勉強を促しても遊びやゲームに夢中、毎日ダラダラしているように見える……。そんな子どもの様子に、ついイライラしたり不安を感じたりすることはありませんか?
子どもがやる気を出してくれるにはどうしたらいいのだろう、と悩む親御さんは多いかもしれません。

そこで今回は、心理学者の鶴田みさ先生に「子どものやる気はどうしたら出るのか」を教えて頂きました。

大前提 子どもは子どもなりに考えている


子どもがなかなかやる気を出してくれないと、親はつい口出しをしてしまいたくなる時があるかもしれません。しかし大人でも、やろうと思っていたことを先に言われて、やる気が削がれた記憶はありませんか?
ダラダラしているように見えても、子どもなりに考え悩んでいることは多いので、まずは子どもの決断やペースを尊重し、気がかりなことがあっても介入しないで見守ることも必要だということは、ぜひ覚えておいて頂きたいです。

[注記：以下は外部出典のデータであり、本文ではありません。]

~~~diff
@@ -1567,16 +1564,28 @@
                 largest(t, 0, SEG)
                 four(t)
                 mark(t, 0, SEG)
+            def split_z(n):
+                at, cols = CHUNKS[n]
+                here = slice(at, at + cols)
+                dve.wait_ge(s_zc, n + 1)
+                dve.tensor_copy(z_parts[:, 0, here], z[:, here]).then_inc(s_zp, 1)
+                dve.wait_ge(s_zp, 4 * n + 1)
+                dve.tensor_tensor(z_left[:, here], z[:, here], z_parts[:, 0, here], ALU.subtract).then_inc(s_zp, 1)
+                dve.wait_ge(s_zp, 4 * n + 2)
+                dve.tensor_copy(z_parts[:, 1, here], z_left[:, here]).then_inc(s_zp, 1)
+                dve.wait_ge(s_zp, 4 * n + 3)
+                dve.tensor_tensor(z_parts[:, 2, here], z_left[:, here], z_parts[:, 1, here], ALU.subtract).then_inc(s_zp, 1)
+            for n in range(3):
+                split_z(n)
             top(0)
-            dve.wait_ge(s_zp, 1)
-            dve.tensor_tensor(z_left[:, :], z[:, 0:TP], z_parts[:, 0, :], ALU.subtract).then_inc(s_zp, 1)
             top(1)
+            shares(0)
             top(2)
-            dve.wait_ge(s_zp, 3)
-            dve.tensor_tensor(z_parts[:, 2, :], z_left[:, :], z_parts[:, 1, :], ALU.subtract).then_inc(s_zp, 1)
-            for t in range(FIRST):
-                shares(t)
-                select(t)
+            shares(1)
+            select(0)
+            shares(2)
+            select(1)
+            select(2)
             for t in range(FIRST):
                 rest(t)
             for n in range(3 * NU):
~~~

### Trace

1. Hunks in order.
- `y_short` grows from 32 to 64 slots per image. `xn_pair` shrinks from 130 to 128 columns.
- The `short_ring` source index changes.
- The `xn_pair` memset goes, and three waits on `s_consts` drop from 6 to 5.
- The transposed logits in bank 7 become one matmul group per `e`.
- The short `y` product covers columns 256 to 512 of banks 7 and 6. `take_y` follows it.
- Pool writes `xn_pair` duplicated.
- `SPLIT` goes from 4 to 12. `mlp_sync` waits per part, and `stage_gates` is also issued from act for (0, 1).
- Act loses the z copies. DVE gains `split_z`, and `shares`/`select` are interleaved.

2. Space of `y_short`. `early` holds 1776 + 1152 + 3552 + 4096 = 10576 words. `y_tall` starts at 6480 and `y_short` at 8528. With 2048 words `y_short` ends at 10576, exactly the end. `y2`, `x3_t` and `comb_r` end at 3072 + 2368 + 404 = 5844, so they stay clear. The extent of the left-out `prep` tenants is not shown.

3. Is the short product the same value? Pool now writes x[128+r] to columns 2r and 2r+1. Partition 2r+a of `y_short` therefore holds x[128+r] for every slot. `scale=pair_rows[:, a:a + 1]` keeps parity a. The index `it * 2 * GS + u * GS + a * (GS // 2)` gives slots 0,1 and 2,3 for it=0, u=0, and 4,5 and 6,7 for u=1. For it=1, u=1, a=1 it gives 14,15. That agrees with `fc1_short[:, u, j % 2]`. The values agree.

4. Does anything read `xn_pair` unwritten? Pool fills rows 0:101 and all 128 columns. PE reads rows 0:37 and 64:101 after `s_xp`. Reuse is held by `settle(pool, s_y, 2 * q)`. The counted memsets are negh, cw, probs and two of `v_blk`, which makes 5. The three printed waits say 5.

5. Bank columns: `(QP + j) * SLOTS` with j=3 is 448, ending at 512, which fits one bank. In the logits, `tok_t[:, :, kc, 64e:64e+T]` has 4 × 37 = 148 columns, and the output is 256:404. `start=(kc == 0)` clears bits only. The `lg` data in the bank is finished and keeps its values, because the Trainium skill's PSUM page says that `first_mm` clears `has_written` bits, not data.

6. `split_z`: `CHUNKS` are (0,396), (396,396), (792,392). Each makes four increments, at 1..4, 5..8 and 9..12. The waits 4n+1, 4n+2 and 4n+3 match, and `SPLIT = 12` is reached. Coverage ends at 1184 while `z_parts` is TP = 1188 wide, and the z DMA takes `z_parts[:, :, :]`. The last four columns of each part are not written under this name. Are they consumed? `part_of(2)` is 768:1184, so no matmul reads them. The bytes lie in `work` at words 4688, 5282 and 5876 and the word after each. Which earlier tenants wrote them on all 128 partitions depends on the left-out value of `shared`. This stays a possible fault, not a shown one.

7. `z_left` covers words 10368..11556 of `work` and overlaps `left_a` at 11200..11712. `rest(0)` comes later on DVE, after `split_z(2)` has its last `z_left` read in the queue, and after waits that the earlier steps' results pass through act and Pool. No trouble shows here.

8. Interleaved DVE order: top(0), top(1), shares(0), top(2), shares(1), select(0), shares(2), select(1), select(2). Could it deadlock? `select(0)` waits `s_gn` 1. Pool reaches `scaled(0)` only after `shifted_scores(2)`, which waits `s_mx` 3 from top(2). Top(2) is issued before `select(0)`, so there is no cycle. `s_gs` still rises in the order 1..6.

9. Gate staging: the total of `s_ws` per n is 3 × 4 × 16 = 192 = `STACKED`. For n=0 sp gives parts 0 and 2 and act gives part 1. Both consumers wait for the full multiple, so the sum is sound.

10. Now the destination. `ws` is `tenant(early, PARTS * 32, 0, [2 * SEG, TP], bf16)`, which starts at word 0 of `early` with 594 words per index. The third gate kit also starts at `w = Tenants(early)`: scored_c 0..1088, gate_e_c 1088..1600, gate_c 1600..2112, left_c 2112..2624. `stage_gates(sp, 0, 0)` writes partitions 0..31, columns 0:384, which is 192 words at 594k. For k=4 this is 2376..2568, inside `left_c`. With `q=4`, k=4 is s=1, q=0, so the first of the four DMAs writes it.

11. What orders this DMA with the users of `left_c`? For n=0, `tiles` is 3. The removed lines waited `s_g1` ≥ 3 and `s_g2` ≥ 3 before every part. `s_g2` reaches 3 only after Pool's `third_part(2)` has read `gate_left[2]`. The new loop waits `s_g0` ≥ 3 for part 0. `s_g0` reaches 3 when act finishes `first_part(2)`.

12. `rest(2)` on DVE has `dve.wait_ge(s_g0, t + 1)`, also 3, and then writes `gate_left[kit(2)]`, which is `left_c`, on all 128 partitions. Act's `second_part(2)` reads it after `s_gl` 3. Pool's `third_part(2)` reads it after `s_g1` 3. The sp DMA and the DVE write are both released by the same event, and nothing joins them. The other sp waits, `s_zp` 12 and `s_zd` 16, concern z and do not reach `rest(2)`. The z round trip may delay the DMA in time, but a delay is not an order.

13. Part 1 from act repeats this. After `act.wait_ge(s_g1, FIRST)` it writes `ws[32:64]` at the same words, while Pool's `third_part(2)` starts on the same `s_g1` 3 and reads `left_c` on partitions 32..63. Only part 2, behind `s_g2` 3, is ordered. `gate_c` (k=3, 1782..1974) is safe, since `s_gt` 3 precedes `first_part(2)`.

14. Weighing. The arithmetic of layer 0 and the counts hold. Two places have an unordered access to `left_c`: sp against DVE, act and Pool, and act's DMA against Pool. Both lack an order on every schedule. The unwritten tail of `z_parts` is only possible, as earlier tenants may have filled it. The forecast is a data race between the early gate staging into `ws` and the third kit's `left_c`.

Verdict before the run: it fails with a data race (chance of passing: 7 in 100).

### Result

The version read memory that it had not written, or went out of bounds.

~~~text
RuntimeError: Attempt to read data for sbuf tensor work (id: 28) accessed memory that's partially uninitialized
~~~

その上で、動けなくなっている子どもをサポートするための方法をお伝えしたいと思います。

目標を立てるとやる気が出てくる?

やる気を出すための方法として、目標を持つことが役に立ちます。目標を立てると向かうべき方向が明確になります。すると脳の働きは活発になり、その目標に関することへのアンテナが敏感になってくるのです。その結果、無気力状態から抜け出し、興味のあることのために行動ができるようになります。
さらに、「目標を立てる → 行動する → 達成する」という成功体験自体が、子どものやる気や自信にも繋がってきます。

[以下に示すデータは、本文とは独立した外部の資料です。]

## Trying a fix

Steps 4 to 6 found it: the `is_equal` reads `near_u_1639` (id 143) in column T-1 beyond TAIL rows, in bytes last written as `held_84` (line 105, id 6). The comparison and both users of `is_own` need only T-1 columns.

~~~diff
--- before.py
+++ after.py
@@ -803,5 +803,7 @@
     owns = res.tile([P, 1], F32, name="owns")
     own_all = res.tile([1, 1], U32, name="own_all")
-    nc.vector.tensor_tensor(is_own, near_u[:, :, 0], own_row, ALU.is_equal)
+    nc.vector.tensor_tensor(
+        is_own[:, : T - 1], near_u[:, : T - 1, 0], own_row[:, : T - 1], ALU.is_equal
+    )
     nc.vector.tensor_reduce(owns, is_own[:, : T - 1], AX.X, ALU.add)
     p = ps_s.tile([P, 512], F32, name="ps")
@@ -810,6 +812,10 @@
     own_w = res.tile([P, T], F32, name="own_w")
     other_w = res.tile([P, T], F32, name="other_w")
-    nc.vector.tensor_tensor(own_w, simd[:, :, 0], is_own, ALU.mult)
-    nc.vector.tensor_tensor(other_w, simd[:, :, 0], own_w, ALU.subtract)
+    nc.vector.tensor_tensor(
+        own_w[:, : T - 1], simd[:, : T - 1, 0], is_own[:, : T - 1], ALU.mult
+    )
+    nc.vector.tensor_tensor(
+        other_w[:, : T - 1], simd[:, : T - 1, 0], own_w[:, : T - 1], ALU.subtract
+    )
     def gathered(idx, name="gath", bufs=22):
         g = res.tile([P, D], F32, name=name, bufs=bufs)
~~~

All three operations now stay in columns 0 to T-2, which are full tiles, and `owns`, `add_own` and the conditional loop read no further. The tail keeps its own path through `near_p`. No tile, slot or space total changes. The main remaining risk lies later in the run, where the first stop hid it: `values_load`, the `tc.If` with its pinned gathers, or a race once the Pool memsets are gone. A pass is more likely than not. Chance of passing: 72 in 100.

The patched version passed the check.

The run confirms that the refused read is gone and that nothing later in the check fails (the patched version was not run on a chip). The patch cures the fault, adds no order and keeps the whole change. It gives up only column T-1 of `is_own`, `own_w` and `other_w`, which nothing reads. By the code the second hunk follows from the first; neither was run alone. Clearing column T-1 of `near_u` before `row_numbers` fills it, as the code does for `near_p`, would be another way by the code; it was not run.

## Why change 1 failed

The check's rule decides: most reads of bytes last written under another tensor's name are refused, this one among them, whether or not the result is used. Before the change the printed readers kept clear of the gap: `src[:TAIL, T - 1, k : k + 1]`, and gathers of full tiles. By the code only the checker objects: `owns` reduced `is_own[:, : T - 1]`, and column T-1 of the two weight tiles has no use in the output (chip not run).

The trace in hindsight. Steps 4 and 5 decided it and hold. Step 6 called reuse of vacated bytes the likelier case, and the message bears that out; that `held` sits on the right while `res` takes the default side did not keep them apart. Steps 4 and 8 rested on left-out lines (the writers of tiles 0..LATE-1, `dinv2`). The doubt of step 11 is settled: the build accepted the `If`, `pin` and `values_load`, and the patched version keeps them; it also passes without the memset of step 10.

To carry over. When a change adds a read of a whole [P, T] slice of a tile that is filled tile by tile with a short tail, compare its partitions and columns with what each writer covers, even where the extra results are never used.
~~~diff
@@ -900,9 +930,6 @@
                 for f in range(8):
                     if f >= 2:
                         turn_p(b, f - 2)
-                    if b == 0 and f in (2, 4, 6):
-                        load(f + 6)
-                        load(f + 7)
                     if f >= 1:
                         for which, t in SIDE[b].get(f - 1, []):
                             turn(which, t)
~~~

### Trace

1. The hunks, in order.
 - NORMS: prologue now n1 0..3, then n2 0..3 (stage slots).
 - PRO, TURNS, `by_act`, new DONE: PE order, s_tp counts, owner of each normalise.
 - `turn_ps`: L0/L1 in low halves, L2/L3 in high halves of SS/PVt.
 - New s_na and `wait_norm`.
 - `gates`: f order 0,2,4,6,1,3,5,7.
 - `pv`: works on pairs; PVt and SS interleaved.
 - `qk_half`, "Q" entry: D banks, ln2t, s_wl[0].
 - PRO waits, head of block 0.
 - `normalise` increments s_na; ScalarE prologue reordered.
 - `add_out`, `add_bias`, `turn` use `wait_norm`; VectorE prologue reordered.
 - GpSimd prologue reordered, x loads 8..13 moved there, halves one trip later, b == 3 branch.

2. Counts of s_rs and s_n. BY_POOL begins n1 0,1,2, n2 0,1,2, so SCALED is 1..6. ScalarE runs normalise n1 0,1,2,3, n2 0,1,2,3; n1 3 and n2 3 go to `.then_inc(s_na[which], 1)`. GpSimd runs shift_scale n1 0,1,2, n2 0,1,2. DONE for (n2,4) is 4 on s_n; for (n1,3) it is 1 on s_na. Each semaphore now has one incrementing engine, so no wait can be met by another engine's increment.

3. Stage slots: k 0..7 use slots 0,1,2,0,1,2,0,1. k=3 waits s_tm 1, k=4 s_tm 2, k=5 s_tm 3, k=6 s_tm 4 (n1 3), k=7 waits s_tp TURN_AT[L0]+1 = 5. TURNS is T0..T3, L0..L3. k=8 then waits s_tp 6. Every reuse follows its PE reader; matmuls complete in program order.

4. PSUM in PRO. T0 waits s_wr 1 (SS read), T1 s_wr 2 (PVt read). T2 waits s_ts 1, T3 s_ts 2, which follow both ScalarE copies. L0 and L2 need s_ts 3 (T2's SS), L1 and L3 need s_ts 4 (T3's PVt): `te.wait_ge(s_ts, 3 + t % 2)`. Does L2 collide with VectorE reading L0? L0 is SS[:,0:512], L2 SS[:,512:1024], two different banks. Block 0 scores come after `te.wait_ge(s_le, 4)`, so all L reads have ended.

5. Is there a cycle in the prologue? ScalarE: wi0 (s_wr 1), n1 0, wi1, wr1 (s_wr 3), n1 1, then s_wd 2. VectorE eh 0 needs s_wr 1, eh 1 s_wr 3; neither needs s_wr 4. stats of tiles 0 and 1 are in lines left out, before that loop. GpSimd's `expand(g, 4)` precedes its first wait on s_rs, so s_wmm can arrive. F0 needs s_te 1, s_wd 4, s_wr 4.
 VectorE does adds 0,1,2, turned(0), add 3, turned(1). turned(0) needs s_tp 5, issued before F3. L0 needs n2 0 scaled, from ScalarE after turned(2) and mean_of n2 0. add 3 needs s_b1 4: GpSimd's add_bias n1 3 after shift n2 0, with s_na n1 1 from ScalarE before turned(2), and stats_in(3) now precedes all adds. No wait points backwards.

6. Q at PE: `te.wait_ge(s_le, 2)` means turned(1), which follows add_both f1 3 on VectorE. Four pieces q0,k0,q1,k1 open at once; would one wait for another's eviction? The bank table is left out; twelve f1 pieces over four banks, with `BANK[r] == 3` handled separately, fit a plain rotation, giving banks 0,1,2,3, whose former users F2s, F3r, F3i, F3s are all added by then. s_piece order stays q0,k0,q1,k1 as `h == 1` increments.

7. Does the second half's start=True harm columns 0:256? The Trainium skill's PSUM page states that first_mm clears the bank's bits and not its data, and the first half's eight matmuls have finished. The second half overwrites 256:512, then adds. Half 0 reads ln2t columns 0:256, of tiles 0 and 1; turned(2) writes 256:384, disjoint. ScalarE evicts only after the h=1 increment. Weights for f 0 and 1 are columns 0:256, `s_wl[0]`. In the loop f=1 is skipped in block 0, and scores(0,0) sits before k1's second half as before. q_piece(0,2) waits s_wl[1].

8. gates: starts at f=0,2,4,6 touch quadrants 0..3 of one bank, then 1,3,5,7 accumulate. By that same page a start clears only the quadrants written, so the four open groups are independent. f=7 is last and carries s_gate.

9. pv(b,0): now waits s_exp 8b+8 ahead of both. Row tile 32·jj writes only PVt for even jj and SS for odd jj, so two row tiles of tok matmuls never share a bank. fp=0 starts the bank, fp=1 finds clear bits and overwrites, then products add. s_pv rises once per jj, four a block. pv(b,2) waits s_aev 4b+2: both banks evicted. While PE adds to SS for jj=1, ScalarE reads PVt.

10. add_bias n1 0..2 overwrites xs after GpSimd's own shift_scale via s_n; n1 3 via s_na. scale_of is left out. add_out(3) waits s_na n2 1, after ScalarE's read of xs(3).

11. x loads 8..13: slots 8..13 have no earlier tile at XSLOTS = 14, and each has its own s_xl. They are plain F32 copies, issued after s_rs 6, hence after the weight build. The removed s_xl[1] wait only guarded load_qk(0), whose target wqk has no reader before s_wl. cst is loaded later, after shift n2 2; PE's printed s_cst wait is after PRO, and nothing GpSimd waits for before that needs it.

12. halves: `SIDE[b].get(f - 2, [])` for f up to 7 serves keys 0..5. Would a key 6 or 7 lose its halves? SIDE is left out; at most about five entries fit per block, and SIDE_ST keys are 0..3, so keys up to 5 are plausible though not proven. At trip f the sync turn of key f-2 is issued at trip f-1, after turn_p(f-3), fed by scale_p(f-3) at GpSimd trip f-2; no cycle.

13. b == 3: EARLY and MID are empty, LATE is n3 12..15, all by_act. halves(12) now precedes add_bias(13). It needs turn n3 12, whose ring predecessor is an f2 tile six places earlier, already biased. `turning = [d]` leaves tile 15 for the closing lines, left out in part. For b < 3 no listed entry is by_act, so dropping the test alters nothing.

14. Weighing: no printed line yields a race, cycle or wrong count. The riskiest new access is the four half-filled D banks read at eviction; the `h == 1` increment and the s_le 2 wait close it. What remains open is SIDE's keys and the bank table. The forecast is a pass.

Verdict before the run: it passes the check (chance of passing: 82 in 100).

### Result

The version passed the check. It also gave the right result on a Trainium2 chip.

ただし、子どもによっては、目標に縛られて辛くなってしまう場合もあるので、向かうものがあった方が頑張れるタイプなのか、自由に取り組む方が向いているタイプなのか、子どもの個性を見極め、辛そうなら目標の整理を手伝ってあげることも必要でしょう。

コツを押さえて、挫折しない目標を立てる


目標を立てても、途中で挫折することが続けば、自信を失ってしまう場合もあります。目標達成にはコツがあるので、目標を立てる際は以下のポイントに気をつけてみて下さい。

1. 目標は簡単なものから設定する

例えば、不登校気味の子どもがいきなり「毎日学校へ通えるようになる」ことを目標にしても、達成できずに自信をなくしてしまうかもしれません。まずは、「3時間目から通う」、「金曜日だけ通う」など少し頑張ればできそうな目標から始めることで、子どものプレッシャーも軽減されます。もしも学校へ行くこと自体が難しい場合でも、毎日の生活の中で「起きたら出掛けられる服に着替える」「21時に寝る」などの、ちょっと頑張ればできそうな目標を設定すると良いでしょう。

2. 子どもに目標達成のメリットを認識させる

親目線ではなく、あくまで子どものメリットを認識してもらいましょう。例えば、勉強しておけば将来やりたいことができた時に進学しやすいとか、修学旅行も友達との思い出が増えるよ、など、いやだと思っていることのいい面も伝えてみて下さい。他にも、目標を達成したら、子どもが行きたい場所に連れていく、1日中ゲームをやって良い日を作るなど、ご褒美をあげるのもたまにならば効果的です。

3. 子どもと親が一緒に目標を立て行動する

親が一方的に目標を決めると、押し付けられていると感じた子どものやる気は下がってしまいます。できることできないことを話し合う、親自身も目標を作り、子どもと一緒に目標を達成に向け行動していくことで、お互いが応援し合う関係ができるでしょう。

4. 子どもが興味・関心のあるものから目標を選ぶ

子どもが興味・関心を持っているものの中から、目標を設定してみましょう。目標とは、苦手なものを克服するためのものだとは限りません。もしも、子どもが関心を持っている事柄が一見将来の役に立たないようなものだったとしても、その能力を広げていく過程で達成感や自己肯定感を得られれば、今まで興味を示さなかったり苦手意識があったりする分野に対しても、やる気が出ることも大いにあります。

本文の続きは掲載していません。